WORK REQUIRED
Your answer must be an exact repetition of every record.

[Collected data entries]
[Start of Attachment]

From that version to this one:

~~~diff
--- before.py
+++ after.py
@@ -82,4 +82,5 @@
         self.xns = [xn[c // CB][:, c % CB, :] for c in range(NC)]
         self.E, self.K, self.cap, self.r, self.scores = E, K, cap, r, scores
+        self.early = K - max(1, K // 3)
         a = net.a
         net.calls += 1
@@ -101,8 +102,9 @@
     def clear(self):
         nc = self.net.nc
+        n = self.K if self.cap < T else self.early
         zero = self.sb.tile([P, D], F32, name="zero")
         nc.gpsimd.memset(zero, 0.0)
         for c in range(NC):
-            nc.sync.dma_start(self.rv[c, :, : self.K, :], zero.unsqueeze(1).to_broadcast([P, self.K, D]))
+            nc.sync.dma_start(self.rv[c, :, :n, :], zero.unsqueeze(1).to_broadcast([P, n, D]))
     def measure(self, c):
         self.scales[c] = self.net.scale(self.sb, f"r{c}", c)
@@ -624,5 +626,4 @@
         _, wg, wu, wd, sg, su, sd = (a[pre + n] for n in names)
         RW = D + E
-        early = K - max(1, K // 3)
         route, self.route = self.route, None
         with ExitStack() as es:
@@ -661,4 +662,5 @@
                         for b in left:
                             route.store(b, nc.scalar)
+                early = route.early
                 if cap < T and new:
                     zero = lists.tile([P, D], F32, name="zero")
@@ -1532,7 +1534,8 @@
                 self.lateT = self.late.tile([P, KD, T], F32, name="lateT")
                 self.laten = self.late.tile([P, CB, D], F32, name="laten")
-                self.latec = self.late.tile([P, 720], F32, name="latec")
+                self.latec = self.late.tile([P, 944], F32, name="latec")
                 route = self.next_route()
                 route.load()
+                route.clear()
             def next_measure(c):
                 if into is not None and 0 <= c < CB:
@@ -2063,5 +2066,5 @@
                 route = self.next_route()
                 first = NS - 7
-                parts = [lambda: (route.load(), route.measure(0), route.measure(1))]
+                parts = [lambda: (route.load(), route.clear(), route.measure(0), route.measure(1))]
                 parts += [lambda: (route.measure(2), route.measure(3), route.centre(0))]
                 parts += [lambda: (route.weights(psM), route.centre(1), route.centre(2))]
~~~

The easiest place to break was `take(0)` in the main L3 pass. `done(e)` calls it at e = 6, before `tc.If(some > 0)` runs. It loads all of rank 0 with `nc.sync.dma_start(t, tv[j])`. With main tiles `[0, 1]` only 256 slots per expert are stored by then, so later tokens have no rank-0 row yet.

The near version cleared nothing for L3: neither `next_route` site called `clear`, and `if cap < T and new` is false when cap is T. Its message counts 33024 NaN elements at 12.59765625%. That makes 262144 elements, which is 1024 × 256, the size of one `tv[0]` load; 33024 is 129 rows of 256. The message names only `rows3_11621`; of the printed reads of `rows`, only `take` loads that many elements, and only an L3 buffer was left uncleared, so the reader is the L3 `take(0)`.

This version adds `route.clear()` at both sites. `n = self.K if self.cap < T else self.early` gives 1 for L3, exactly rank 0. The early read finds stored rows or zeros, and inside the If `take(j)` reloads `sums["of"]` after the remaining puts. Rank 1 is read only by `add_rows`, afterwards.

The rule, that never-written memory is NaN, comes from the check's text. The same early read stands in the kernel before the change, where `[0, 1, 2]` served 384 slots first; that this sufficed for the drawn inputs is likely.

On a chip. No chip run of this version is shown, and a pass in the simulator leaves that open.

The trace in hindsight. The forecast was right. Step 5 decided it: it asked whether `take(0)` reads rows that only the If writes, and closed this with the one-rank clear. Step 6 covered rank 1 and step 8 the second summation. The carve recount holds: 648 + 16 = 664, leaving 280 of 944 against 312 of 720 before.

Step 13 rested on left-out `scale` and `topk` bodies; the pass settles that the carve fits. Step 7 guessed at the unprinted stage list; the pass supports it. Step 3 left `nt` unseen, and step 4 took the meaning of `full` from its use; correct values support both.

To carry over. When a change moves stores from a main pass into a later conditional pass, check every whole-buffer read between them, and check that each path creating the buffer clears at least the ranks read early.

[End of Attachment]

WRITTEN ANSWER
From that version to this one:

~~~diff
--- before.py
+++ after.py
@@ -82,4 +82,5 @@
         self.xns = [xn[c // CB][:, c % CB, :] for c in range(NC)]
         self.E, self.K, self.cap, self.r, self.scores = E, K, cap, r, scores
+        self.early = K - max(1, K // 3)
         a = net.a
         net.calls += 1
@@ -101,8 +102,9 @@
     def clear(self):
         nc = self.net.nc
+        n = self.K if self.cap < T else self.early
         zero = self.sb.tile([P, D], F32, name="zero")
         nc.gpsimd.memset(zero, 0.0)
         for c in range(NC):
-            nc.sync.dma_start(self.rv[c, :, : self.K, :], zero.unsqueeze(1).to_broadcast([P, self.K, D]))
+            nc.sync.dma_start(self.rv[c, :, :n, :], zero.unsqueeze(1).to_broadcast([P, n, D]))
     def measure(self, c):
         self.scales[c] = self.net.scale(self.sb, f"r{c}", c)
@@ -624,5 +626,4 @@
         _, wg, wu, wd, sg, su, sd = (a[pre + n] for n in names)
         RW = D + E
-        early = K - max(1, K // 3)
         route, self.route = self.route, None
         with ExitStack() as es:
@@ -661,4 +662,5 @@
                         for b in left:
                             route.store(b, nc.scalar)
+                early = route.early
                 if cap < T and new:
                     zero = lists.tile([P, D], F32, name="zero")
@@ -1532,7 +1534,8 @@
                 self.lateT = self.late.tile([P, KD, T], F32, name="lateT")
                 self.laten = self.late.tile([P, CB, D], F32, name="laten")
-                self.latec = self.late.tile([P, 720], F32, name="latec")
+                self.latec = self.late.tile([P, 944], F32, name="latec")
                 route = self.next_route()
                 route.load()
+                route.clear()
             def next_measure(c):
                 if into is not None and 0 <= c < CB:
@@ -2063,5 +2066,5 @@
                 route = self.next_route()
                 first = NS - 7
-                parts = [lambda: (route.load(), route.measure(0), route.measure(1))]
+                parts = [lambda: (route.load(), route.clear(), route.measure(0), route.measure(1))]
                 parts += [lambda: (route.measure(2), route.measure(3), route.centre(0))]
                 parts += [lambda: (route.weights(psM), route.centre(1), route.centre(2))]
~~~

The easiest place to break was `take(0)` in the main L3 pass. `done(e)` calls it at e = 6, before `tc.If(some > 0)` runs. It loads all of rank 0 with `nc.sync.dma_start(t, tv[j])`. With main tiles `[0, 1]` only 256 slots per expert are stored by then, so later tokens have no rank-0 row yet.

The near version cleared nothing for L3: neither `next_route` site called `clear`, and `if cap < T and new` is false when cap is T. Its message counts 33024 NaN elements at 12.59765625%. That makes 262144 elements, which is 1024 × 256, the size of one `tv[0]` load; 33024 is 129 rows of 256. The message names only `rows3_11621`; of the printed reads of `rows`, only `take` loads that many elements, and only an L3 buffer was left uncleared, so the reader is the L3 `take(0)`.

This version adds `route.clear()` at both sites. `n = self.K if self.cap < T else self.early` gives 1 for L3, exactly rank 0. The early read finds stored rows or zeros, and inside the If `take(j)` reloads `sums["of"]` after the remaining puts. Rank 1 is read only by `add_rows`, afterwards.

The rule, that never-written memory is NaN, comes from the check's text. The same early read stands in the kernel before the change, where `[0, 1, 2]` served 384 slots first; that this sufficed for the drawn inputs is likely.

On a chip. No chip run of this version is shown, and a pass in the simulator leaves that open.

The trace in hindsight. The forecast was right. Step 5 decided it: it asked whether `take(0)` reads rows that only the If writes, and closed this with the one-rank clear. Step 6 covered rank 1 and step 8 the second summation. The carve recount holds: 648 + 16 = 664, leaving 280 of 944 against 312 of 720 before.

Step 13 rested on left-out `scale` and `topk` bodies; the pass settles that the carve fits. Step 7 guessed at the unprinted stage list; the pass supports it. Step 3 left `nt` unseen, and step 4 took the meaning of `full` from its use; correct values support both.

To carry over. When a change moves stores from a main pass into a later conditional pass, check every whole-buffer read between them, and check that each path creating the buffer clears at least the ranks read early.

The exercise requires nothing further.